Anche il “Segreto di Sara” parte da una premessa: “Le paure, quando diventano profonde, patologiche, producono effetti che condizionano a lungo la vita di chi le soffre” per cui producono difese i cui effetti sfiorano persino l’assurdo. Per questo motivo il figlio Samuele, in seguito e inaspettatamente, scopre di essere una persona che risulta inesistente nella popolazione del mondo (non molto dissimile dal Fu Mattia Pascal di Pirandello,sebbene motivato da un intento diverso: quello di conquistare la sua identità di essere anagraficamente vivente e di ottenere i diritti di cittadinanza di uno Stato) perché la madre, ossessionata dalla necessità di nascondersi, per evitare al figlio e a se stessa un possibile arresto con conseguente persecuzione, nasconde la sua origine ebraica, volutamente omettendo di denunciarne la nascita nei registri anagrafici.
L’autore fa di Sara il suo capolavoro, una giovane donna, rimasta sola con il figlio, in un mondo che ha falciato, per inaudita insania, tutta la sua famiglia: la madre, il padre professore universitario, il fratello medico votato alla cura dei miseri, lo sposo, i parenti, gli amici. Giganteggiano con lei tutti coloro che, dopo l’immane catastrofe, riescono ancora a ritrovare le loro ragioni di vita.
I personaggi molisani citati che vivono in grazia di Dio, le loro famiglie, come pure quello principale di Sara, sono circonfusi di un’aria di sacralità che mi fa pensare alle opere pittoriche del divino Millet.
Il narratore non omette di toccare grandi temi come quello dello stato d’Israele o altri di risonanza universale che riguardano il destino degli uomini, la necessaria e doverosa libertà di fede religiosa e di pensiero senza la quale l’uomo non è più tale, ma che non leda la dignità e il prestigio degli altri, il ripudio della dittatura, il diritto al lavoro, la riprovazione del delitto d’onore, la piaga dell’emigrazione, il ripudio della guerra e i grandi temi della persecuzione la quale grida vendetta davanti a Dio e agli uomini, della sofferenza, della solitudine, della solidarietà umana.
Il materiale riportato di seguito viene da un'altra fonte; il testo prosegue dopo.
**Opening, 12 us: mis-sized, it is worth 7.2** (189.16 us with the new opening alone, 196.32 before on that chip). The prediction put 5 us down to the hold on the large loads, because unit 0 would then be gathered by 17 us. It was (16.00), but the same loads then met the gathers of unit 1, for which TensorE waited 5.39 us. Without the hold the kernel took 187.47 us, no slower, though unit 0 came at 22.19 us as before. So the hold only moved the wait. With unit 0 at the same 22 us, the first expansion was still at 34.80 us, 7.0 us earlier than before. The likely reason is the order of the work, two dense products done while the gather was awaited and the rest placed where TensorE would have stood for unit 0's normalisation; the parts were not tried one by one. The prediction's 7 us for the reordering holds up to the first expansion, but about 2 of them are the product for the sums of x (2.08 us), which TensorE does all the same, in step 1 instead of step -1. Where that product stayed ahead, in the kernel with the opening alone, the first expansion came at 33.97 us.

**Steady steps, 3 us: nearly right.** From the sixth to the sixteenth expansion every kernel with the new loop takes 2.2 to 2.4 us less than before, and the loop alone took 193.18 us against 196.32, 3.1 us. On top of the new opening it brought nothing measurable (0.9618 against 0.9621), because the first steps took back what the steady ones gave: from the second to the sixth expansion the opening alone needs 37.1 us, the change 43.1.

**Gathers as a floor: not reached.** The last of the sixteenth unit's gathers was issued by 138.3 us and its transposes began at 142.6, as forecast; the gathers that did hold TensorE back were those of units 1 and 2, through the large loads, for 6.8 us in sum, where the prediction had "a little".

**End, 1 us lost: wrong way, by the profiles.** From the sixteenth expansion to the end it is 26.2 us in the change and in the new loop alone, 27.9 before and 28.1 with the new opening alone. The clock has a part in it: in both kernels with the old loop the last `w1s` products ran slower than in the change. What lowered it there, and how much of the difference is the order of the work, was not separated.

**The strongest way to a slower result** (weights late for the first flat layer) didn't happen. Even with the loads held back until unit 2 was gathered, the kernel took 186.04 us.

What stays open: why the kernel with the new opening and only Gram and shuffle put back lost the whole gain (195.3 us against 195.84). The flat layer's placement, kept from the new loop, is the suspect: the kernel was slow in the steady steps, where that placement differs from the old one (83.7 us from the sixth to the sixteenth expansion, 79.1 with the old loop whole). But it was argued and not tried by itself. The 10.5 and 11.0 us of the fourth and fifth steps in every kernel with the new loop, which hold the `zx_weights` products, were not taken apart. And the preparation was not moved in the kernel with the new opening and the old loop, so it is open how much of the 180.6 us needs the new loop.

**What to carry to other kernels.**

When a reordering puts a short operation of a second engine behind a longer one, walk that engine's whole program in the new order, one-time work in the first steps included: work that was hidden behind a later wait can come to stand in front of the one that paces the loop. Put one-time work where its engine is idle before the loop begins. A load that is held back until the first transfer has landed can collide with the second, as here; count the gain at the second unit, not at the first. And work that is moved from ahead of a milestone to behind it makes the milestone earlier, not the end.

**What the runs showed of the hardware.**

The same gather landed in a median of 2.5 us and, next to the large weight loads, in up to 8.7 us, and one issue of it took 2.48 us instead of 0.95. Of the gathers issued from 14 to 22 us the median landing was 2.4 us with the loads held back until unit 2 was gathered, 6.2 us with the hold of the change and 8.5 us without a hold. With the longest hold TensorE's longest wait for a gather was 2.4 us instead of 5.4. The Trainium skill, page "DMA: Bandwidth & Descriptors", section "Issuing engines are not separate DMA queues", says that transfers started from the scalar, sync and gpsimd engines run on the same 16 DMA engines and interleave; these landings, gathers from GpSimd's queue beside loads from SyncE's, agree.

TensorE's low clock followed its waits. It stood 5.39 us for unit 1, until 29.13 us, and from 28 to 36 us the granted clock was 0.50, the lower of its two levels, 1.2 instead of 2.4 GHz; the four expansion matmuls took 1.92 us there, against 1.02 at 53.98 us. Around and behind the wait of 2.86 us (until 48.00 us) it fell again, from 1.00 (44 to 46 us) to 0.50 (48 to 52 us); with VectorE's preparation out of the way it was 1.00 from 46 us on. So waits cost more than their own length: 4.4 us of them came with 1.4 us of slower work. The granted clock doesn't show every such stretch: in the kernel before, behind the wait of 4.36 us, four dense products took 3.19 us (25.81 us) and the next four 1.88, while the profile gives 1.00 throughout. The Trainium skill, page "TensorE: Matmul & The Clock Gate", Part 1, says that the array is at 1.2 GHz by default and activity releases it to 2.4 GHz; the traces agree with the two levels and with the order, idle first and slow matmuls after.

In questo romanzo breve, come nel precedente più corposo, non meno rappresentativo della umanità e della bontà del popolo molisano, l’autore erige un monumento imperituro a personaggi, apparentemente privi di importanza e di rilevanza sociale, come “zio Angelo”, e “zia Carmelina” , ma anche al Parroco del paese e all’ostetrica Licia, per la loro bontà, la loro umana comprensione, la loro generosità, la loro dedizione agli altri senza richiedere alcuna ricompensa.
Grazie, Ugo, per averci dato un’opera che fa tanto onore al nostro Molise.